Test 2. Quadratic equation

Test 2. The quadratic equation \(f(x) = ax^2 + bx + c\) represents a parabola in the Cartesian coordinate system. Each point on the parabola has the same distance to the focus and directrix.
1. Draw the focus as a red cross. The standard form of the equation of a parabola with its vertex \((h,k)\) and a vertical axis of symmetry is \((x-h)^2 = 4p(y-k)\), where the vertex is at \((h,k)\) and \(|2p|\) is the distance from the focus to the directrix. \(|p|\) is the distance from the focus to the vertex or from the vertex to the directrix. The focus is at \((h,k+p)\) and the equation of the directrix is \(y = k-p\). If \(p > 0\), the parabola opens up as following. If \(p < 0\), the parabola opens down. 2. This test limits the orientation of the directrix to a horizontal line (slope is 0), which can be used as the basis for grade 10 algebra test review and benchmarking. jsxgraph supports the drawing of an arbitrary line in the form \(ax+by+c=0\). The parameters are specified in the order \([c,a,b]\).
3. Compute the distance from point A to the focus and the directrix to verify computations in the test.
4. Show the vertex of the parabola with its coordinate.
5. A parabola can have 0, 1, or 2 x-intercepts.

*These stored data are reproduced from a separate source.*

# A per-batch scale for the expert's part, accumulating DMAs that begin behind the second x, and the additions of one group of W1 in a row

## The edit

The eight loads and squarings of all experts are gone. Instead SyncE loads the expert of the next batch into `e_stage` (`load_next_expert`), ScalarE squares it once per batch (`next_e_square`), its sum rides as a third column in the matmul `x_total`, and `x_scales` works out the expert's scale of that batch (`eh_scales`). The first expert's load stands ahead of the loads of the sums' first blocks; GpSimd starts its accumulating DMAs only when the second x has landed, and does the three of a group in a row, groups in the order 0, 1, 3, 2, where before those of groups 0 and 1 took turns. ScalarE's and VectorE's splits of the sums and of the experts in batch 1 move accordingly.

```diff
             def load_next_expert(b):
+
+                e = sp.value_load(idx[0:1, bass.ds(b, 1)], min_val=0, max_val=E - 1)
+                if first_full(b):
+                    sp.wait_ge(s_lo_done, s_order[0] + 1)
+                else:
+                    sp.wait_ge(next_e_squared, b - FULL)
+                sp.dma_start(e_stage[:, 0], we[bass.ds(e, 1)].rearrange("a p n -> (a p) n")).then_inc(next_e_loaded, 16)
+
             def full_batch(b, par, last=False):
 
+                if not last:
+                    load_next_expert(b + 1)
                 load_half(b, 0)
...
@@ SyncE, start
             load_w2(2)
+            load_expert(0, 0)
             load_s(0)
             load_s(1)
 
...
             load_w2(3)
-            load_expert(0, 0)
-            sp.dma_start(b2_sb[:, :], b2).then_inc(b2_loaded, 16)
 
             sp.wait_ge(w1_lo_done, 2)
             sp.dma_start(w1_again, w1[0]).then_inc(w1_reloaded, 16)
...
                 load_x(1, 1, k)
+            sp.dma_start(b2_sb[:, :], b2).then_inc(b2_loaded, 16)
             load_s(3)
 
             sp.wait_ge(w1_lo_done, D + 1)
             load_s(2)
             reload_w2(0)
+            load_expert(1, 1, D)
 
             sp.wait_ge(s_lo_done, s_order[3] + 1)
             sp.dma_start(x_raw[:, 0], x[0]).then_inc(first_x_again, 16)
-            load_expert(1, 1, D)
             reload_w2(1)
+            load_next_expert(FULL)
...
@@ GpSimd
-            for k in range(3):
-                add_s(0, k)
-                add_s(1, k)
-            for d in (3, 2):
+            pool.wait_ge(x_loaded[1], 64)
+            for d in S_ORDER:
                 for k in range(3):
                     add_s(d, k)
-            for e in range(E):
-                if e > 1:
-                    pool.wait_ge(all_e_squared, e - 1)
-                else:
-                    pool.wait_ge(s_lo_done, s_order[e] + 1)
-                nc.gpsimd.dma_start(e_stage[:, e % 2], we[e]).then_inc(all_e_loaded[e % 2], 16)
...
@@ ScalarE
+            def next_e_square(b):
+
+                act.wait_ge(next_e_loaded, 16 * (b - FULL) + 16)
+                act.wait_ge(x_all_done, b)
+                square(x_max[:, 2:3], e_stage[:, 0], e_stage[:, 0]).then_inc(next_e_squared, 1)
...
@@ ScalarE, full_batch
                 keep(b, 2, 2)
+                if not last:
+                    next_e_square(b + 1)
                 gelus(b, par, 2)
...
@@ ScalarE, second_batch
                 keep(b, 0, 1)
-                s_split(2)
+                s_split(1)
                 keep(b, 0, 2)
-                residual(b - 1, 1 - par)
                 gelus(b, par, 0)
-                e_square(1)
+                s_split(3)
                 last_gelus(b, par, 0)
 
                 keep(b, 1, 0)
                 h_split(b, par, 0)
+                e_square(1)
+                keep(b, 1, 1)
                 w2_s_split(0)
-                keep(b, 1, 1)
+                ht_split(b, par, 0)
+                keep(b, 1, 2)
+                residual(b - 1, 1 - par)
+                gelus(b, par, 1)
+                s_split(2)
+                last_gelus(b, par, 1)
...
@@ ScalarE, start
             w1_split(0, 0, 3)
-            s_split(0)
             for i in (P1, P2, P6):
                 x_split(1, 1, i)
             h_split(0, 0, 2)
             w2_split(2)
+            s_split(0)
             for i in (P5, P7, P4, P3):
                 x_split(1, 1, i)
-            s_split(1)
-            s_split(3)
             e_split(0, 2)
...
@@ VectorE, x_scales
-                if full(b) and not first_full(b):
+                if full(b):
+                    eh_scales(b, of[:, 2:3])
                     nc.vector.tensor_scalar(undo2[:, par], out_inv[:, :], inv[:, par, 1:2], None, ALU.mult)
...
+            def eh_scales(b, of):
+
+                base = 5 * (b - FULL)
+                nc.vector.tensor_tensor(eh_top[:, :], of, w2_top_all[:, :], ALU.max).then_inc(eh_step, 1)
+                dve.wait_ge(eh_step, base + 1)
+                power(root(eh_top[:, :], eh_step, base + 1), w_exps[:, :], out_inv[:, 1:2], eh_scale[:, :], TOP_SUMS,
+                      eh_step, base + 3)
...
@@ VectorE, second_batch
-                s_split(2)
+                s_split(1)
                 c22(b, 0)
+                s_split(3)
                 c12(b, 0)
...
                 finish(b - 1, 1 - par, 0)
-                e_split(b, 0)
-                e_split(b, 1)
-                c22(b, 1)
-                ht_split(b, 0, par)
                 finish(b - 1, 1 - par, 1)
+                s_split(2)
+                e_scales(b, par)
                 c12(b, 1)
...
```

The x-intercept has the y-coordinate of 0. If there is no x-intercept, the parabola is above or below the x-axis and therefore does not intersect the x-axis. If there is one x-intercept, the x-intercept is the vertex of the parabola. If there are 2 x-intercepts, the x-coordinates of the intercepts can be computed by setting \(y\) to 0, as following:
\(\leqalignno{
(x-h)^2 &= 4p(0-k) \cr
(x-h)^2 &= -4pk \cr
x-h &= \pm\sqrt{-4pk} \cr
x &= h\pm{2}\sqrt{-pk}}\)
Note that if \(p\) and \(k\) have same sign, there is no real solution since the parabola is open up and above the x-axis if \(p > 0\), and is open down and below the x-axis if \(p < 0\). 6. The y-intercept has the x-coordinate of 0. It can be computed by setting \(x\) to 0, as following:
\(\leqalignno{
(0-h)^2 &= 4p(y-k) \cr
h^2 &= 4p(y-k) \cr
\frac {h^2}{4p} &= y-k \cr
\frac {h^2}{4p} + k &= y \cr
y &= k+\frac {h^2}{4p}}\)
7. Show the quadratic form and the vertex form of the parabola.
Quadratic form: \(f(x) = ax^2 + bx + c\)
Vertex form: \((x-h)^2 = 4p(y-k)\)
8. Relationship between quadratic and vertex form.
The quadratic form of the parabola can be derived from the vertex formula by solving for \(y\).
\(\leqalignno{
(x-h)^2 &= 4p(y-k) \cr
x^2-2hx+h^2 &= 4py-4pk \cr
x^2-2hx+h^2+4pk &= 4py \cr
\frac {x^2-2hx+h^2+4pk}{4p} &= y \cr
\frac {x^2}{4p} – \frac {2h}{4p}x + \frac {h^2}{4p} + \frac {4pk}{4p} &= y \cr
y &= \frac {1}{4p}x^2 – \frac {h}{2p}x + \frac {h^2}{4p} + k}\)
In summary,
\(a = \dfrac {1}{4p}, b=-\dfrac {h}{2p}, c=\dfrac {h^2}{4p} + k\) (y-intercept).
9. Show the conic form of the parabola with values of coefficients.
10. Need to convert decimal coefficients \(a,b,c\) to fractional form or normalize to a LCM.
10. Show the tangent (derivative) of the parabola (regions of positive and negative slopes).
11. Show the integrals of the parabola.
12. jQuery UI to update the position of each component with precision.
13. Static labels (copyright, equations) are not at fixed positions and can be moved. There are two open-source software packages involved to generate the math chart: jsxgraph and mathjax. Mathjax supports standard math notation as shown on this page which fills probably all highschool math publication requirements.
14. Need a class to display the right angle square symbol and better support for polar coordinates. In javascript mathjax syntax is enclosed within a pair of $ while in regular HTML coding, use a pair of backslash and parentheses (left to open and right to close).